[DATA SHOWN]

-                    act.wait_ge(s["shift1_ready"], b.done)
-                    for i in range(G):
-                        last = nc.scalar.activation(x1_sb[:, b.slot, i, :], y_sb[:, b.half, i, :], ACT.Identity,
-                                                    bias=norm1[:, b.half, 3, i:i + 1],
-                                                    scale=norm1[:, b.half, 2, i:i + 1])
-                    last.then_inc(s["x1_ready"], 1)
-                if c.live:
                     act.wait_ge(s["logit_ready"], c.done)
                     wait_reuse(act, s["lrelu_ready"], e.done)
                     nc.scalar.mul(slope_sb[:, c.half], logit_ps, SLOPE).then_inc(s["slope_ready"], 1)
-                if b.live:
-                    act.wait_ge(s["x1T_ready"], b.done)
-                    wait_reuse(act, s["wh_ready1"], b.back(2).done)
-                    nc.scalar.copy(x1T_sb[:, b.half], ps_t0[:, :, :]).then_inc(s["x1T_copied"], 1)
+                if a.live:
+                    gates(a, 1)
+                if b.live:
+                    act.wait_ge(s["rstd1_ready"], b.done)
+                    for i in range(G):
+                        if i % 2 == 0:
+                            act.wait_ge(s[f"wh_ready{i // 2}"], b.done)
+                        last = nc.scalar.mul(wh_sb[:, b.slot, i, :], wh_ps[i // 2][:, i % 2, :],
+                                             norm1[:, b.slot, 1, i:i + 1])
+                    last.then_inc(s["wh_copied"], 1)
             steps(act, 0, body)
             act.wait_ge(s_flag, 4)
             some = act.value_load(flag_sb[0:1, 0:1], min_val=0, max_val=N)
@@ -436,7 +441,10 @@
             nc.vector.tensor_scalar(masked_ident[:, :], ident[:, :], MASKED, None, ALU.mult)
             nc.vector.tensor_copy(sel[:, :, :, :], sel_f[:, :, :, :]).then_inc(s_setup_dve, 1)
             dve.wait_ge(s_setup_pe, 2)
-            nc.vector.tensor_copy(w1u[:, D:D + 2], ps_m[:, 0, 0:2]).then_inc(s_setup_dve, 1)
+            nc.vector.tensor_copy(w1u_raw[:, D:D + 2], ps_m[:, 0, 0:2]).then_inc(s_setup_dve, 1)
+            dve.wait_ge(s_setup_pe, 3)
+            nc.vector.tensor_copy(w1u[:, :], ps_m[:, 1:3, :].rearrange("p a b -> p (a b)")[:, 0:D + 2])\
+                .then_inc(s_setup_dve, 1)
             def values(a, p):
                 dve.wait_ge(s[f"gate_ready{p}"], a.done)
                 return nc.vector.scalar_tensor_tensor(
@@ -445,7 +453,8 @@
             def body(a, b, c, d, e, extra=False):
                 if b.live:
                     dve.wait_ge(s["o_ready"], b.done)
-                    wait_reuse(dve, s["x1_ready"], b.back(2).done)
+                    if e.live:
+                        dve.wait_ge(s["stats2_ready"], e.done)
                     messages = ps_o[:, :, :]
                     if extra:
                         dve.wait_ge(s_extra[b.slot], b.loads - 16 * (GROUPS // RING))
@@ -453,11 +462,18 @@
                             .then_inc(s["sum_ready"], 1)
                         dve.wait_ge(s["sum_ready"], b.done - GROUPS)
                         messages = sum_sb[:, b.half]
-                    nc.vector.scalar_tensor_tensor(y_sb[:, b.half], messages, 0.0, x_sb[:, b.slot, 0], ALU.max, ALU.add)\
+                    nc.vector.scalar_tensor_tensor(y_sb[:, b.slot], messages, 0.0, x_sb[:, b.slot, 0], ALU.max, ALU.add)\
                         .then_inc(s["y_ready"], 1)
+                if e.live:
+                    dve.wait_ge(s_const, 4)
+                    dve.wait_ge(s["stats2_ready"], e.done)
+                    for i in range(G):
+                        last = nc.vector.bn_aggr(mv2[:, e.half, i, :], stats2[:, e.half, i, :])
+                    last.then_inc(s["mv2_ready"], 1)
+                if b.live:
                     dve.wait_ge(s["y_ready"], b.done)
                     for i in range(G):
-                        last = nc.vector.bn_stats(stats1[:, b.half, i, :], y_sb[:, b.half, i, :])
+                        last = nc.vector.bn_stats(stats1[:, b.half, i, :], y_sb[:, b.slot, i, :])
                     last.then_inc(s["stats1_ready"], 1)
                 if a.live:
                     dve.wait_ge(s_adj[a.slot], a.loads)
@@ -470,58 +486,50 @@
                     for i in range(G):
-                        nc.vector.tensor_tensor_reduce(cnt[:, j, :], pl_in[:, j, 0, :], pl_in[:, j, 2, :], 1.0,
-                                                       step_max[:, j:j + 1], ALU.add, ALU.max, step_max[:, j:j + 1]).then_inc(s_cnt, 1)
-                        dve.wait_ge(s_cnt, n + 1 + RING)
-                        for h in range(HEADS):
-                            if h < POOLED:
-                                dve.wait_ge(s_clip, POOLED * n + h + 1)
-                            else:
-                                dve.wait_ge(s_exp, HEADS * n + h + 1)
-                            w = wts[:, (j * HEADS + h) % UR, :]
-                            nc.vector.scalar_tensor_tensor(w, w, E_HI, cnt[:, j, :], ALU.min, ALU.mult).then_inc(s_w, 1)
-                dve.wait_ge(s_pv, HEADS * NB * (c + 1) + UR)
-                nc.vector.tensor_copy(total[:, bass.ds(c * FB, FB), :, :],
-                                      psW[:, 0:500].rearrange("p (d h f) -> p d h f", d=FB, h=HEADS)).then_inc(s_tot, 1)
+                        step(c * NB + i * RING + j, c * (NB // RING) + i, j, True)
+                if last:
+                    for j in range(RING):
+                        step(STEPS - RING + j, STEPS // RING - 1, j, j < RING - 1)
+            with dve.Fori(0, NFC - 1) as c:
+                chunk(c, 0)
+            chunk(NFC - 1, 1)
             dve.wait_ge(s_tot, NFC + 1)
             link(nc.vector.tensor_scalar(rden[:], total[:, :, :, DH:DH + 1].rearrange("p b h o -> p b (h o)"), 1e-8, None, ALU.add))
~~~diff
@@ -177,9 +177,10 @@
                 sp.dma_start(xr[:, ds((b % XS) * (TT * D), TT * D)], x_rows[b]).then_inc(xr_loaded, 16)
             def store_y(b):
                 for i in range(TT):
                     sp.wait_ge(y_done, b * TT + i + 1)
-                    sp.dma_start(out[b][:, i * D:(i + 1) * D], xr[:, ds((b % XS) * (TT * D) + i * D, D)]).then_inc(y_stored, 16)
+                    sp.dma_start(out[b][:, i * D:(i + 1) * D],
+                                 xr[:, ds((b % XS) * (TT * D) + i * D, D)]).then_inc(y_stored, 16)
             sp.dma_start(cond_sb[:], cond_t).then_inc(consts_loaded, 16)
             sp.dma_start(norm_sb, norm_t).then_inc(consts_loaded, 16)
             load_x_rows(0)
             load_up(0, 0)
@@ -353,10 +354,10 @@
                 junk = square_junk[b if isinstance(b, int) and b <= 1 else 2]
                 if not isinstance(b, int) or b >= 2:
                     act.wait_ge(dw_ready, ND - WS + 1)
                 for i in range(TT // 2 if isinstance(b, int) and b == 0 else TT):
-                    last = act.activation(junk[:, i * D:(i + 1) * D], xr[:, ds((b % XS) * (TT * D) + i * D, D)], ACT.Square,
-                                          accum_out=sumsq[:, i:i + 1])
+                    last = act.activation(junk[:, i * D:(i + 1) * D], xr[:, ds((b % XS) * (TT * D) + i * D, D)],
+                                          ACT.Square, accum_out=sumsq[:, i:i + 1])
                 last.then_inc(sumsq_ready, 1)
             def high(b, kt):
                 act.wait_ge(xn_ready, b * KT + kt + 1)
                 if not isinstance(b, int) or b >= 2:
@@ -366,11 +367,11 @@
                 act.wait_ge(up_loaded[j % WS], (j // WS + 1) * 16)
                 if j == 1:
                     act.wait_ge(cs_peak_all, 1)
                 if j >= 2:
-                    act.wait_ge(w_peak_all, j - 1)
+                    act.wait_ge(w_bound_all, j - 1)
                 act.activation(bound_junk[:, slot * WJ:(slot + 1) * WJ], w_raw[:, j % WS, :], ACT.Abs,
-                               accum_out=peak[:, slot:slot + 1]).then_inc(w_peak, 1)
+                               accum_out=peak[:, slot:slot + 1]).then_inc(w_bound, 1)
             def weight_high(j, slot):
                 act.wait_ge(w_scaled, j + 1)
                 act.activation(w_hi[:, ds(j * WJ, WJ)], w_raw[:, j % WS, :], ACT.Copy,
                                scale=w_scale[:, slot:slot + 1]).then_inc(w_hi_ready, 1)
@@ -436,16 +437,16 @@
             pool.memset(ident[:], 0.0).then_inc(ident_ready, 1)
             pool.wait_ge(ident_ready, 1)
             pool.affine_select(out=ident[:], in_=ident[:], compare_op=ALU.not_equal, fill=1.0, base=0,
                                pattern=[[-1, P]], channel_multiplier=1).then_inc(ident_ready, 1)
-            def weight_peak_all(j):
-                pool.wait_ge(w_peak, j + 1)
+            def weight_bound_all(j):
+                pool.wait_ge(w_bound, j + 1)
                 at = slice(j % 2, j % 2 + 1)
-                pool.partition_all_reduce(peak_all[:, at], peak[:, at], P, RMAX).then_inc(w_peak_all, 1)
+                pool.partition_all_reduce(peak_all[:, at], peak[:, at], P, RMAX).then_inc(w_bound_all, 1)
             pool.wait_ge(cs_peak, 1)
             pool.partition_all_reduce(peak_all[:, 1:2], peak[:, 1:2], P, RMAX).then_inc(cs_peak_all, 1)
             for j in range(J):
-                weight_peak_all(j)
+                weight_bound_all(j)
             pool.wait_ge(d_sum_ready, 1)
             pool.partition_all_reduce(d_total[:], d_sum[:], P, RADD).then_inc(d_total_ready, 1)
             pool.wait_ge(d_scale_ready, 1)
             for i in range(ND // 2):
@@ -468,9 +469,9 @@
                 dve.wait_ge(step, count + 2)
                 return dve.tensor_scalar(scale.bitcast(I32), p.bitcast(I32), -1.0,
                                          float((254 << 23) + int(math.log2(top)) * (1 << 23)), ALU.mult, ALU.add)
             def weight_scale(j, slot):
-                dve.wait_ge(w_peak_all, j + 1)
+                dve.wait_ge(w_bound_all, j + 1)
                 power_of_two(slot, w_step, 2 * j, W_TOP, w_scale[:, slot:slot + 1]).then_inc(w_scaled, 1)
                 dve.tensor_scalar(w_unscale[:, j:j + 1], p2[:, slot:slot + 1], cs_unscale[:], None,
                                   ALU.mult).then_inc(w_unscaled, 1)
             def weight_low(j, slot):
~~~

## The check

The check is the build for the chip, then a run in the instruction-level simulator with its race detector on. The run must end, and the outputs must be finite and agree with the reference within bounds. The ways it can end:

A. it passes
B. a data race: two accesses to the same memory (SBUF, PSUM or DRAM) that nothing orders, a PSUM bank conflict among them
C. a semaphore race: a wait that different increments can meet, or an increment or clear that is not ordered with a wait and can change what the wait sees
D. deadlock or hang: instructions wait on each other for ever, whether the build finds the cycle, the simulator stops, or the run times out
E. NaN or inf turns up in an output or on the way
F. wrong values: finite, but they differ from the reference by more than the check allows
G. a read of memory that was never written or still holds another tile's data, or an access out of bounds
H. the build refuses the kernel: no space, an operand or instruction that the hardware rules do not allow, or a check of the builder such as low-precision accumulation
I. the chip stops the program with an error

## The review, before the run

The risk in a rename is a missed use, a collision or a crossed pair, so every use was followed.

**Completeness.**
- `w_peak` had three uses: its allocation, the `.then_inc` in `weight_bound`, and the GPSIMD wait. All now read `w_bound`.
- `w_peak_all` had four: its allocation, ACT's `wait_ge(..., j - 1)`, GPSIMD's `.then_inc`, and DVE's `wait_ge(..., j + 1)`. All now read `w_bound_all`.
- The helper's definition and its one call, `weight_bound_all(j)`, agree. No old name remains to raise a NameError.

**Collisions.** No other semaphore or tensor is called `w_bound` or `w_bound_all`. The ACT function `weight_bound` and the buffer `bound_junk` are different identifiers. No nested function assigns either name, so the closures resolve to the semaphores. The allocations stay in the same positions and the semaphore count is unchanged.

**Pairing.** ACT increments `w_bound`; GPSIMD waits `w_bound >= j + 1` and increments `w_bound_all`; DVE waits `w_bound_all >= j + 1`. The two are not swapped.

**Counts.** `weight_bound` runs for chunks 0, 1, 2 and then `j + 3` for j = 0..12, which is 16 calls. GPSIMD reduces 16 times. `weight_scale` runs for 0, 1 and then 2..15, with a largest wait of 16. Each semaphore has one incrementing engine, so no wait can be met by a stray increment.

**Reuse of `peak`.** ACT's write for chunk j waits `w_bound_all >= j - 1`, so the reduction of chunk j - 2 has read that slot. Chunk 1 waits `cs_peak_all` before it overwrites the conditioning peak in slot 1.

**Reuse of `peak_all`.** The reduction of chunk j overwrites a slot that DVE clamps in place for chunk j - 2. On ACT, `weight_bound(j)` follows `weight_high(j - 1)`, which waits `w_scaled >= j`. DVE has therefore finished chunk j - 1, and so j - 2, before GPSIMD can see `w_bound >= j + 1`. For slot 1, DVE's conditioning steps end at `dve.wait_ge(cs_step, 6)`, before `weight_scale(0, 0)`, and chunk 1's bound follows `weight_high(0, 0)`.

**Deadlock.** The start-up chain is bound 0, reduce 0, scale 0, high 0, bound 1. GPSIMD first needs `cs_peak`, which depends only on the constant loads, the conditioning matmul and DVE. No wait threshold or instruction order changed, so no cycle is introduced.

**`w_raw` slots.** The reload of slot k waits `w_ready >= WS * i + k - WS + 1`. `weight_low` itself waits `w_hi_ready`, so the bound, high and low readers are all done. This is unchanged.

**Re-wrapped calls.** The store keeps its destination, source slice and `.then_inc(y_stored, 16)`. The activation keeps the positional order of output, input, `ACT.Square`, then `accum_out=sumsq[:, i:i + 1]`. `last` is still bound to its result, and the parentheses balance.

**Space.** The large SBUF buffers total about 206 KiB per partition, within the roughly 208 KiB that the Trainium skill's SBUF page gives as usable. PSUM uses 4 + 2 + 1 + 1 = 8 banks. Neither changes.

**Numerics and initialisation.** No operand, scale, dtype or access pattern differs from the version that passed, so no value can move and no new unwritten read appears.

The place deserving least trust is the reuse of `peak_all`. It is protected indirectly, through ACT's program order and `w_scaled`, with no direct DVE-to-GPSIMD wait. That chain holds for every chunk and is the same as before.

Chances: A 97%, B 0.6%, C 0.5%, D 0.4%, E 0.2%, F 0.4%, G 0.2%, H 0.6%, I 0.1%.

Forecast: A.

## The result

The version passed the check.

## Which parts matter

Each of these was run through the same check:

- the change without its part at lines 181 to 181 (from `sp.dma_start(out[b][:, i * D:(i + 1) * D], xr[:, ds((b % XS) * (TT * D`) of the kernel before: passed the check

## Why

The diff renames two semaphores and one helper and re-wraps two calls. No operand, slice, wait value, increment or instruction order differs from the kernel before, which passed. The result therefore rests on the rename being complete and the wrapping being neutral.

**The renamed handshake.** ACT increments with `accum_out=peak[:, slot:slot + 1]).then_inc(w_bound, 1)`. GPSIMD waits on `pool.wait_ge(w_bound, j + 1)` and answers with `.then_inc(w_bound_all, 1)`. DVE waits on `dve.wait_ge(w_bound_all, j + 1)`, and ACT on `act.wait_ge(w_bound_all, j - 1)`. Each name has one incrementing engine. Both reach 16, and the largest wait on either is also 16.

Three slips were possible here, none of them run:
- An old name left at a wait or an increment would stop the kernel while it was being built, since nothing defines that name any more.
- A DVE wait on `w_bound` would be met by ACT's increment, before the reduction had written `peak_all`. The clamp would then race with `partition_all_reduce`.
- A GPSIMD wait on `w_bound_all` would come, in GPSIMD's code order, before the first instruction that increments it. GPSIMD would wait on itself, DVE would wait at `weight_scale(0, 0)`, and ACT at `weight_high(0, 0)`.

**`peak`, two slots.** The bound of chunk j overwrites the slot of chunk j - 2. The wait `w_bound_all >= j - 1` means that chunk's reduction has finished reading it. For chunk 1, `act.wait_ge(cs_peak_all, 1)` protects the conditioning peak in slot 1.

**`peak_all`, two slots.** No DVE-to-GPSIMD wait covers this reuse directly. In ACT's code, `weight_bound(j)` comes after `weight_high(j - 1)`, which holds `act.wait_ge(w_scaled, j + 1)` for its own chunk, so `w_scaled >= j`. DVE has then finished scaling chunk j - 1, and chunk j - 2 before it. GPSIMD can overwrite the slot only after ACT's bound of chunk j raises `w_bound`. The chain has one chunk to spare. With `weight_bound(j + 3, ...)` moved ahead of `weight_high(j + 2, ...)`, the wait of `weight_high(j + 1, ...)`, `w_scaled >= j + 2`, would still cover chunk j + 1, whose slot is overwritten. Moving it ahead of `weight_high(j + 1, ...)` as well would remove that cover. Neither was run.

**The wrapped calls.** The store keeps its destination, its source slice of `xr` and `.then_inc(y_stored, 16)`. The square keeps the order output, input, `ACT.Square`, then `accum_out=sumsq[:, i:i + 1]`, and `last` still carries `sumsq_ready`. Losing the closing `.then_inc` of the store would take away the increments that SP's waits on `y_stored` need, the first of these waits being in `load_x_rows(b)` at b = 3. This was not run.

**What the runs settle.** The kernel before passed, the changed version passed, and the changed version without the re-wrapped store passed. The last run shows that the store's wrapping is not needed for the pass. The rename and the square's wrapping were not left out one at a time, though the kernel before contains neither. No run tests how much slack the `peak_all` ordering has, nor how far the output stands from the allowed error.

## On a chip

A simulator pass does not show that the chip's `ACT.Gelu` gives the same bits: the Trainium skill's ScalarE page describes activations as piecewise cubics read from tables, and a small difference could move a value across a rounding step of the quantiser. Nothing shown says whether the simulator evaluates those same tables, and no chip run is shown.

[/DATA SHOWN]

- _WHAT THE TASK REQUIRES_:
From the line that has "## The result" through the line that has "Each of these", copy every line exactly as it appears above, and leave out all others.

- _EXPECTED ANSWER_:
## The result

The version passed the check.

## Which parts matter

Each of these was run through the same check:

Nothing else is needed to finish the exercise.